#### Work request:
Copy every line of the listing that holds the string "removed".

# # # #

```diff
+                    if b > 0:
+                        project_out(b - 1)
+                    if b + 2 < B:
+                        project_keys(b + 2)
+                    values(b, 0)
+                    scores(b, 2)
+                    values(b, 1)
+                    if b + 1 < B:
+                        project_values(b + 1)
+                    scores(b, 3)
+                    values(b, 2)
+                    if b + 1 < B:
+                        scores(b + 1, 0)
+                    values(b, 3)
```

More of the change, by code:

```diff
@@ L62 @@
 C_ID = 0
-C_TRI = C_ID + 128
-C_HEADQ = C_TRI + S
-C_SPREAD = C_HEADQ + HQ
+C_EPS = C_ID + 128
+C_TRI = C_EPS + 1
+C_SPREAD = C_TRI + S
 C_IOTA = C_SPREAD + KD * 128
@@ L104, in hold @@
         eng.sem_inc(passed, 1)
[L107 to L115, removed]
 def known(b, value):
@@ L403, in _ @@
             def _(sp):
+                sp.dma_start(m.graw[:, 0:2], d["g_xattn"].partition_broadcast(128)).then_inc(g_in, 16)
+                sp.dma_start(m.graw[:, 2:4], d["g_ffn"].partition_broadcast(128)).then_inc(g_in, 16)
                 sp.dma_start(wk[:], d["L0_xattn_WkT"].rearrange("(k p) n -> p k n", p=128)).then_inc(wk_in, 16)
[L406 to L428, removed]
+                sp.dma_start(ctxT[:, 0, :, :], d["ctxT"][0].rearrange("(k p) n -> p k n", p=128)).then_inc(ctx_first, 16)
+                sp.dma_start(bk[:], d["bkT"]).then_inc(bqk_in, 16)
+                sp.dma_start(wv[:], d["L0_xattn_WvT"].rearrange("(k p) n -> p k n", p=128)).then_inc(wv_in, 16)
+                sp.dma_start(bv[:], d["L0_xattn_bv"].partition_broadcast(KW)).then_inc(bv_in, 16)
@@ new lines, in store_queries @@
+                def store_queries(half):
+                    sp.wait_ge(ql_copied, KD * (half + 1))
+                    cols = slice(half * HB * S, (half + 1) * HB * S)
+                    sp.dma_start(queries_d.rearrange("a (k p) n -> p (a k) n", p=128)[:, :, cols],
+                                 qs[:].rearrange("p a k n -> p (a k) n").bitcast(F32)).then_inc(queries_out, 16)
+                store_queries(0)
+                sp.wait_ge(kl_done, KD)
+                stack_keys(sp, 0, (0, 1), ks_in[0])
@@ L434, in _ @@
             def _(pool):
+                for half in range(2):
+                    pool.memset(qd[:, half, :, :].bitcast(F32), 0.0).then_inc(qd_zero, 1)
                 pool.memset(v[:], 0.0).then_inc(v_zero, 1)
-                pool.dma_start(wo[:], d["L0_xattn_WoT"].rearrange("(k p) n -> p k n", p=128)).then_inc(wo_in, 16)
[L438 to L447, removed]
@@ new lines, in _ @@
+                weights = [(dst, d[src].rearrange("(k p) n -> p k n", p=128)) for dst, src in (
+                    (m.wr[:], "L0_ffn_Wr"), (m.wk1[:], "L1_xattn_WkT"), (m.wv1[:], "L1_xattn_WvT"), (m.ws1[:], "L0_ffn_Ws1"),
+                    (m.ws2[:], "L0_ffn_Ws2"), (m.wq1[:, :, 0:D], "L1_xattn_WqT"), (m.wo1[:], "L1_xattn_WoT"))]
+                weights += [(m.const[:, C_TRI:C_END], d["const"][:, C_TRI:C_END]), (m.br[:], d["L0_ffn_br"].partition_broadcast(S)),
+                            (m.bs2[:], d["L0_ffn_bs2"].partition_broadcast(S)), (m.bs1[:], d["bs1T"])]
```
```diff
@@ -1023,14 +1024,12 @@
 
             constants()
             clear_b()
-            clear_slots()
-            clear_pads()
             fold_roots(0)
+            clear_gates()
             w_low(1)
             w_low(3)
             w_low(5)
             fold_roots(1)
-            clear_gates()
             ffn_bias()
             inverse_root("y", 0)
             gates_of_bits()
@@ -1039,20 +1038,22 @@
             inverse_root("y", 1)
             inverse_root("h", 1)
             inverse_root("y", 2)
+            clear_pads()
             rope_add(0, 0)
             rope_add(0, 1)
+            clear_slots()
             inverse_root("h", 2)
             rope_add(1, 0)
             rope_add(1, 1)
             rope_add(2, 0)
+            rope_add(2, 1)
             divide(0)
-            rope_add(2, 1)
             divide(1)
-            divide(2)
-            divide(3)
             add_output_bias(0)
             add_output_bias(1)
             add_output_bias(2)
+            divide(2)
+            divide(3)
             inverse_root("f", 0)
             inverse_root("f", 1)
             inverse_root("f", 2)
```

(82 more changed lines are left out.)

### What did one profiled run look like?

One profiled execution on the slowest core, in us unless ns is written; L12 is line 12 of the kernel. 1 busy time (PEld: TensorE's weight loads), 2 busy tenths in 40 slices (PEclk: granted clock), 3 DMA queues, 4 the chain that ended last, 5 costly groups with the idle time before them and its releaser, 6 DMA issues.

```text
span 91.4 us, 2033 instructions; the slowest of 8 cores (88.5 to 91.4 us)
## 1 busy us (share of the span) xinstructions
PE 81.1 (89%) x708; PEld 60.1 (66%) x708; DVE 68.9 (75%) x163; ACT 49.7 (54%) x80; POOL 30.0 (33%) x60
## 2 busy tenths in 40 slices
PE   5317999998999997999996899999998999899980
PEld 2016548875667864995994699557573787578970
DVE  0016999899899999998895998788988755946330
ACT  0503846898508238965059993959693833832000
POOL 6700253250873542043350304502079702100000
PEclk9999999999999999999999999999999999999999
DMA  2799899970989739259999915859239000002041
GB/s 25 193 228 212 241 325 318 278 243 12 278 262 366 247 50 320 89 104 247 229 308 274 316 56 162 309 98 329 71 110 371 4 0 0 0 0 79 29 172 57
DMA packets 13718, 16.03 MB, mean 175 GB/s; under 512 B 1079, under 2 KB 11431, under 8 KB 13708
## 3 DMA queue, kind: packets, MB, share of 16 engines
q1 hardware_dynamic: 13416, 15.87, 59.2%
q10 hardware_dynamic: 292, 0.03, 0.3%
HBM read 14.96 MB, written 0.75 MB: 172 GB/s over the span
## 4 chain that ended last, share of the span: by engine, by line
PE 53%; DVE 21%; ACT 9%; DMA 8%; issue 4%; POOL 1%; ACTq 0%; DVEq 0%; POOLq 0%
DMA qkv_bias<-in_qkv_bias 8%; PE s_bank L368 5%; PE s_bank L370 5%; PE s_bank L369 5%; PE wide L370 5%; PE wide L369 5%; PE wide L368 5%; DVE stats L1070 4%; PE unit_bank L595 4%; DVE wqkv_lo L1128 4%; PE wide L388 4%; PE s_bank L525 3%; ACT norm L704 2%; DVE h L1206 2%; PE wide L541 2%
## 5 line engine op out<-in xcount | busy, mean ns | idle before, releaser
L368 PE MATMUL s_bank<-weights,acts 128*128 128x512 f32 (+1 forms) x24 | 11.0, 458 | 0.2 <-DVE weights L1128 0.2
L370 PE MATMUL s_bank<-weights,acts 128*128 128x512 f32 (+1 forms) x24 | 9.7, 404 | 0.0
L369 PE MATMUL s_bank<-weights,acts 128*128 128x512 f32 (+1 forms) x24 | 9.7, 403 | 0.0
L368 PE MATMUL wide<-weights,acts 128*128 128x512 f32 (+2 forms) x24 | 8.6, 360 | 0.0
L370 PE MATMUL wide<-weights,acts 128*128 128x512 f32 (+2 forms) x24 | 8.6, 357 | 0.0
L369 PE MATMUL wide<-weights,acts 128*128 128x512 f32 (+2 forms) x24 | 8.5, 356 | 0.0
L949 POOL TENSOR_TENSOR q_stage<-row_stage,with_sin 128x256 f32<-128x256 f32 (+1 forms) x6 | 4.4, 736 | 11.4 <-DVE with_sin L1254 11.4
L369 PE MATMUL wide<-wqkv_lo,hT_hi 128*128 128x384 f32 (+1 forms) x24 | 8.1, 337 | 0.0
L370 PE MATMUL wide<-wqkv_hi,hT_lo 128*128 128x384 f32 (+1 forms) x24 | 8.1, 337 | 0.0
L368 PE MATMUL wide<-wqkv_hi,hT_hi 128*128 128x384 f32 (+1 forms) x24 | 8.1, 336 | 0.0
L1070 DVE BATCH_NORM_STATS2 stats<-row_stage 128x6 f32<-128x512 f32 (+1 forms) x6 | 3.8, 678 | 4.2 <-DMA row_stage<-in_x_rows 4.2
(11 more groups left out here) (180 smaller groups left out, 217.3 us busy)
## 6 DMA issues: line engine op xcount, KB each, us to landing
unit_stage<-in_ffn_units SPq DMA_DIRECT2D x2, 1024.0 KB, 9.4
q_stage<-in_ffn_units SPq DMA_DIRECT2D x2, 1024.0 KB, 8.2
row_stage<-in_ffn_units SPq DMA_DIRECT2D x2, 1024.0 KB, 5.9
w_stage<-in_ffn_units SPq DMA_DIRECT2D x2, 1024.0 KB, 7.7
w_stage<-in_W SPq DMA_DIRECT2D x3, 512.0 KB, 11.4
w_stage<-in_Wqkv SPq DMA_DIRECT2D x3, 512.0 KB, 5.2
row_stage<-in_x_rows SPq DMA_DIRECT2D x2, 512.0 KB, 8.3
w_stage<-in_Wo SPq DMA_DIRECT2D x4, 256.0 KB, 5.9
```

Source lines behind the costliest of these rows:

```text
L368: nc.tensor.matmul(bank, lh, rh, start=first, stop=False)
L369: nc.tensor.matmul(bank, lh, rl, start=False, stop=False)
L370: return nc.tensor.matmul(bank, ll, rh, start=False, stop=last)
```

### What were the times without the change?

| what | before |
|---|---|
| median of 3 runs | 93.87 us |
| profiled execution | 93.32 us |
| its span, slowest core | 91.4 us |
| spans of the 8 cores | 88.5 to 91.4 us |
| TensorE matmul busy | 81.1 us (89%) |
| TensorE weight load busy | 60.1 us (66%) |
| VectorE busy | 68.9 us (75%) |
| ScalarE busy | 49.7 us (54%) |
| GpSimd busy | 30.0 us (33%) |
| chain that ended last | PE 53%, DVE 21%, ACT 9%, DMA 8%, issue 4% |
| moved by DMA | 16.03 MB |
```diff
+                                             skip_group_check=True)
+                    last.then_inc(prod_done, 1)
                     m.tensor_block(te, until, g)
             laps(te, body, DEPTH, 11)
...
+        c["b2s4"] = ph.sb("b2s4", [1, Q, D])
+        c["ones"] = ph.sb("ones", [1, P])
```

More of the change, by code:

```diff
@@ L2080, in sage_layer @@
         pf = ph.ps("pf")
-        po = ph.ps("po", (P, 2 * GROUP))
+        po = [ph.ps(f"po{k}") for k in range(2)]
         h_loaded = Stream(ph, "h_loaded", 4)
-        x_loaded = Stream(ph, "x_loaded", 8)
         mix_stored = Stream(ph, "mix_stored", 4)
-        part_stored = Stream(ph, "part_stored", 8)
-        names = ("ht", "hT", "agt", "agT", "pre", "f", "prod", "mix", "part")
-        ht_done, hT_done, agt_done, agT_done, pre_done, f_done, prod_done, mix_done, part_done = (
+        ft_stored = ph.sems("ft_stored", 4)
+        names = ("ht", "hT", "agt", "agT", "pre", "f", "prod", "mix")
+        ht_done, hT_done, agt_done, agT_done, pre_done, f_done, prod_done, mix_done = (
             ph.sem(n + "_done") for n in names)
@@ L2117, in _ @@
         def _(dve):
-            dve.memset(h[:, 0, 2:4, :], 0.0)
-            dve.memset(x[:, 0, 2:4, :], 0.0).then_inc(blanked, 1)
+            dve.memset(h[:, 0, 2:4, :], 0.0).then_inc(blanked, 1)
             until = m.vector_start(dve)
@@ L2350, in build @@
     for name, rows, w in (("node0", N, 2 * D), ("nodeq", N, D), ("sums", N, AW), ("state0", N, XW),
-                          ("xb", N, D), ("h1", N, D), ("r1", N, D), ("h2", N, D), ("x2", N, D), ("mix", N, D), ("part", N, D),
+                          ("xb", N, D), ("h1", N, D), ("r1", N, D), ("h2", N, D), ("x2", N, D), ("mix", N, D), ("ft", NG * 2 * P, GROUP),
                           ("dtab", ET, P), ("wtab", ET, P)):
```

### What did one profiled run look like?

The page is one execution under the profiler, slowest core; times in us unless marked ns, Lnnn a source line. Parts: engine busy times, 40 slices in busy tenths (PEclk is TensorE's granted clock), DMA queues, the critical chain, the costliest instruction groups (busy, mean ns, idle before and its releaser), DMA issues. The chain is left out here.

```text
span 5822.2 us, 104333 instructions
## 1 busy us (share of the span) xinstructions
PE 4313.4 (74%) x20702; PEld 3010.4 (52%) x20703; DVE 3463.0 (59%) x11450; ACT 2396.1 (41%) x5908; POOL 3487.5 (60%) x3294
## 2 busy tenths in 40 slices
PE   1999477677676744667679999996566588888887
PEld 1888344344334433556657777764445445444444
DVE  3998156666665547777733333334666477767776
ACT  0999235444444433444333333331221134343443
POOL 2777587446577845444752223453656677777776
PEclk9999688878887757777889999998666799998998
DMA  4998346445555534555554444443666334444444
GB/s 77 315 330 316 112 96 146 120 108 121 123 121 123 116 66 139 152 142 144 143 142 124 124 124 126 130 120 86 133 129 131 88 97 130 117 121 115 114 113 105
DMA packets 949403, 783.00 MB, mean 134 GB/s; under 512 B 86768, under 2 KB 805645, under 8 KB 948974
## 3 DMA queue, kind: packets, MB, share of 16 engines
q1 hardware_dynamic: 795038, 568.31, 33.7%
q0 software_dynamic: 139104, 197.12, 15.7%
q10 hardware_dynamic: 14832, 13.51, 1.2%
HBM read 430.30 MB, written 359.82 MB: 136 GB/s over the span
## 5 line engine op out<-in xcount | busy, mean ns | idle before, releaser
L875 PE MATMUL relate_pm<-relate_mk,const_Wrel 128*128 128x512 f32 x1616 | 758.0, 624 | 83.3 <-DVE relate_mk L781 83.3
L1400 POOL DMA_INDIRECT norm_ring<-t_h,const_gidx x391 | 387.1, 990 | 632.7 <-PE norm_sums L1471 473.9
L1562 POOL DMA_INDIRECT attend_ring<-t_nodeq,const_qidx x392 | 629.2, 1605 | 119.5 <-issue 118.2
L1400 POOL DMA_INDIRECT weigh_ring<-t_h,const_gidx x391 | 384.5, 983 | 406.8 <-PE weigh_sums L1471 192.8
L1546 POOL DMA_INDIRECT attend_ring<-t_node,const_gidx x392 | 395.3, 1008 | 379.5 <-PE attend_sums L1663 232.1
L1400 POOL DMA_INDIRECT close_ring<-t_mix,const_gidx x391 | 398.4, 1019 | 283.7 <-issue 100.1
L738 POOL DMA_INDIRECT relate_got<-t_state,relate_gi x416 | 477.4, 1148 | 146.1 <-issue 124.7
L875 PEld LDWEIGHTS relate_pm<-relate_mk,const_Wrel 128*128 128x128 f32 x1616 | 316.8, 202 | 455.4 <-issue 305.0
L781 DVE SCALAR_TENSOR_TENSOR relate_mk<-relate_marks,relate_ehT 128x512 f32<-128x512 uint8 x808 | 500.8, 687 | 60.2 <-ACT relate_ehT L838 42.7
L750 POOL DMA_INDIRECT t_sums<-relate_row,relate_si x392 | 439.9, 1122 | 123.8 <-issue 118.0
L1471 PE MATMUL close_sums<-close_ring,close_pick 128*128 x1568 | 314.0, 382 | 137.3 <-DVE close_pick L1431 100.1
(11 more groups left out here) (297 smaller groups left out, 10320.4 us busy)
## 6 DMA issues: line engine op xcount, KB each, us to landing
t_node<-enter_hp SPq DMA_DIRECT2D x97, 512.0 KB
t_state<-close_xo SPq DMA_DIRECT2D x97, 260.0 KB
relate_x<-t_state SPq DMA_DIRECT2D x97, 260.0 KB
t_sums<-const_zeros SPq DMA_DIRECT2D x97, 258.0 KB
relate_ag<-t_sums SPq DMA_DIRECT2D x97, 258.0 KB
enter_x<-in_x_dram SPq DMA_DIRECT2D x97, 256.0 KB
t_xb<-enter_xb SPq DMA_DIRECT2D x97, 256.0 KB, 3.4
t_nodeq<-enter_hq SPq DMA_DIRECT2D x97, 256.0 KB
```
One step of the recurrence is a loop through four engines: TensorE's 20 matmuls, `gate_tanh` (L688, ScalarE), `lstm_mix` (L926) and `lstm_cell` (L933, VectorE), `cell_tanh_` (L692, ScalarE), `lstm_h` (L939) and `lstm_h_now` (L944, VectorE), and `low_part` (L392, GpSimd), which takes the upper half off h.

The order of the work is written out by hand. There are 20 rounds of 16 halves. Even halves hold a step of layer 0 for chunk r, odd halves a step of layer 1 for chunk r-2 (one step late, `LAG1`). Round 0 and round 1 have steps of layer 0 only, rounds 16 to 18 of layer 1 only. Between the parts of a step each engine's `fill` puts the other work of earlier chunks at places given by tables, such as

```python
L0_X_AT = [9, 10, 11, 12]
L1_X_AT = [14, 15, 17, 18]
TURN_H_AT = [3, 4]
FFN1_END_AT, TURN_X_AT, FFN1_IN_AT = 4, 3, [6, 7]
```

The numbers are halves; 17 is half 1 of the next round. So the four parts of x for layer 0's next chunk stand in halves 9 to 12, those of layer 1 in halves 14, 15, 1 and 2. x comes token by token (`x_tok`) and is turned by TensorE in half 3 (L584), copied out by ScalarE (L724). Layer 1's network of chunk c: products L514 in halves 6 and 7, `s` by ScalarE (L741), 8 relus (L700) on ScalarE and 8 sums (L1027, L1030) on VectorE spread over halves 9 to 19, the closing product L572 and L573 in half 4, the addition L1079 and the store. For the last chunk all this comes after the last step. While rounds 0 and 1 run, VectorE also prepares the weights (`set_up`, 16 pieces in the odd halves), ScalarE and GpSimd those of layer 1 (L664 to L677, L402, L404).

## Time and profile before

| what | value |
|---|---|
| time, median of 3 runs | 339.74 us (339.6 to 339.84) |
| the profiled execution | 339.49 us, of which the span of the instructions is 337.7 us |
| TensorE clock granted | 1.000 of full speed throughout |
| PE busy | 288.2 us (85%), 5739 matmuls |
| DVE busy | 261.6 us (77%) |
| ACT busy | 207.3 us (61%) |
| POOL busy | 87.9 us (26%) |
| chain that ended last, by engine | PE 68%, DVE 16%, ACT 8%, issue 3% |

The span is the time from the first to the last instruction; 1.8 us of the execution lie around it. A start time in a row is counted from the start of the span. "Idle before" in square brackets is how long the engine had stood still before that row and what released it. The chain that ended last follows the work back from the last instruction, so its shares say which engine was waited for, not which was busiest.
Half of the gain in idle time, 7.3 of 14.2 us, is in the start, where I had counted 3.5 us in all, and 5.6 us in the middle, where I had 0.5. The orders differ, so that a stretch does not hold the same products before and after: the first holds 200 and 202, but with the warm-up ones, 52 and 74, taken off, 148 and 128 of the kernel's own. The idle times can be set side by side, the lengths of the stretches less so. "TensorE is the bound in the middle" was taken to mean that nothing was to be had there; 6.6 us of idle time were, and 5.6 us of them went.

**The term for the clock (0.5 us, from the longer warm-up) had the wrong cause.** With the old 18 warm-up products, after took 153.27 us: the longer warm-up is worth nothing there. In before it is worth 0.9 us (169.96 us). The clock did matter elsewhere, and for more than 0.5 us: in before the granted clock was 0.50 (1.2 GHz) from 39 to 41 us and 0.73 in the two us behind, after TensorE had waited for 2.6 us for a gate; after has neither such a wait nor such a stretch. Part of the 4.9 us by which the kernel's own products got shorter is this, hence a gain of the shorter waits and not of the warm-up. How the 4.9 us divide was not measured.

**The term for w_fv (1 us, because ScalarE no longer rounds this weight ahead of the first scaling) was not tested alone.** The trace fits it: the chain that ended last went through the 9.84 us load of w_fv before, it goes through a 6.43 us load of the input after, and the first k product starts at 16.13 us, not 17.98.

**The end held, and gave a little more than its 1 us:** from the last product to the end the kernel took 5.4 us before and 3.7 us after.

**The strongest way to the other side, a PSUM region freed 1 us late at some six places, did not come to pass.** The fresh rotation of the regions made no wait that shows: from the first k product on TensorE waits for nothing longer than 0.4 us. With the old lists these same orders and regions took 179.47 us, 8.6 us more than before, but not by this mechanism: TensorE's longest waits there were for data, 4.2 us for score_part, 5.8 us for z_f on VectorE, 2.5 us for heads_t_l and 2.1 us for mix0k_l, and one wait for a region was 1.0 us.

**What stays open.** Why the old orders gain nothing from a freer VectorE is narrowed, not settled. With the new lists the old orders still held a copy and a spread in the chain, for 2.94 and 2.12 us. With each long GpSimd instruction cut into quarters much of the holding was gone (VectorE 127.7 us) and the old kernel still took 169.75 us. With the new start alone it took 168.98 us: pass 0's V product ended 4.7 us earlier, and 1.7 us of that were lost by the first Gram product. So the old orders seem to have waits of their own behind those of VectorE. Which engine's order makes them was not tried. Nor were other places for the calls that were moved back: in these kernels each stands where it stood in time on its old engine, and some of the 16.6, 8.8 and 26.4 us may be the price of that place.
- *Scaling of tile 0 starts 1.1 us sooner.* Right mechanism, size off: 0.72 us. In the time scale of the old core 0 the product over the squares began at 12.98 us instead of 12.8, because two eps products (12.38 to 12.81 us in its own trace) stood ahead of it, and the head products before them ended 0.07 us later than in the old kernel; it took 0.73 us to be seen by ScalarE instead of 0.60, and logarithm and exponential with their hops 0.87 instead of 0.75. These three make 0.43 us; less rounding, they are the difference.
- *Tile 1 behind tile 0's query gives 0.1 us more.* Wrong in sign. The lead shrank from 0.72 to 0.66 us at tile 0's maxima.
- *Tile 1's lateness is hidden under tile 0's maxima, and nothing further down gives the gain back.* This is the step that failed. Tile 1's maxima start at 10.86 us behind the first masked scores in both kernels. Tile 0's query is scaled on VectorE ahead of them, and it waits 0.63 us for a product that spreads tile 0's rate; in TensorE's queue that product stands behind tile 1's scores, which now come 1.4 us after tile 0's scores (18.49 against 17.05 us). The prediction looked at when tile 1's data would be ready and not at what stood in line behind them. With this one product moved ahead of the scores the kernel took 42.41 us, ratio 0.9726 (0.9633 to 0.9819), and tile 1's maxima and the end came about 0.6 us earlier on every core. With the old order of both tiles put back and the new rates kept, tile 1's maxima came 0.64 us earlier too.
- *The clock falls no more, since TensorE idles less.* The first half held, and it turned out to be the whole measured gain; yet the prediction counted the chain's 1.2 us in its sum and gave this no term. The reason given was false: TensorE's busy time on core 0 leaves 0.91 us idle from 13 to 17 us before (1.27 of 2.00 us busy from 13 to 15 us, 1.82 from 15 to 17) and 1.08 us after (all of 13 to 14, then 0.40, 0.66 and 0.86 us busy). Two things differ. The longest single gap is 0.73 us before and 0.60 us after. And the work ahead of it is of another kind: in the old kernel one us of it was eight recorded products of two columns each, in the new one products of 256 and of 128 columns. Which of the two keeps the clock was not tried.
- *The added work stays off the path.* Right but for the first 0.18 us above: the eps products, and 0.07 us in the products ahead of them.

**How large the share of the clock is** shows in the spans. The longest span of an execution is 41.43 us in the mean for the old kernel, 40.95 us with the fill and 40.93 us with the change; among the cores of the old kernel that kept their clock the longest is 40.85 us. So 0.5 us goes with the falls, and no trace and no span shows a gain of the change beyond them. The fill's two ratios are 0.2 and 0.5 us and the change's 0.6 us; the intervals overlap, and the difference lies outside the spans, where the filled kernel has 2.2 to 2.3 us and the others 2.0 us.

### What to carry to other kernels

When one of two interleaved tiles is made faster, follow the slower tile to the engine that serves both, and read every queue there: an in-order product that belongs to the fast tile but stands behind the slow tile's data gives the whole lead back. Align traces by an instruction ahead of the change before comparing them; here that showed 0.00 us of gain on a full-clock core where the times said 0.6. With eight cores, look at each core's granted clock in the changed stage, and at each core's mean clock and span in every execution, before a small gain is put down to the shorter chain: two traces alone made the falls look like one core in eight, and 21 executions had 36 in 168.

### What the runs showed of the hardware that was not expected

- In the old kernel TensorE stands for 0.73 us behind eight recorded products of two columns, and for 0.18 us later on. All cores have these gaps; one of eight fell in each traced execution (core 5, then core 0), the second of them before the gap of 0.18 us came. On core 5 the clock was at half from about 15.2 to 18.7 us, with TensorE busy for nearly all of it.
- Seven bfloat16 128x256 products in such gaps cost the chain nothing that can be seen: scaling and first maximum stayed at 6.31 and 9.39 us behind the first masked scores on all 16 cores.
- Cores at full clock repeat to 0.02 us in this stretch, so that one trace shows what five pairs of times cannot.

# # # #

#### Response for this exercise:
[L107 to L115, removed]
[L406 to L428, removed]
[L438 to L447, removed]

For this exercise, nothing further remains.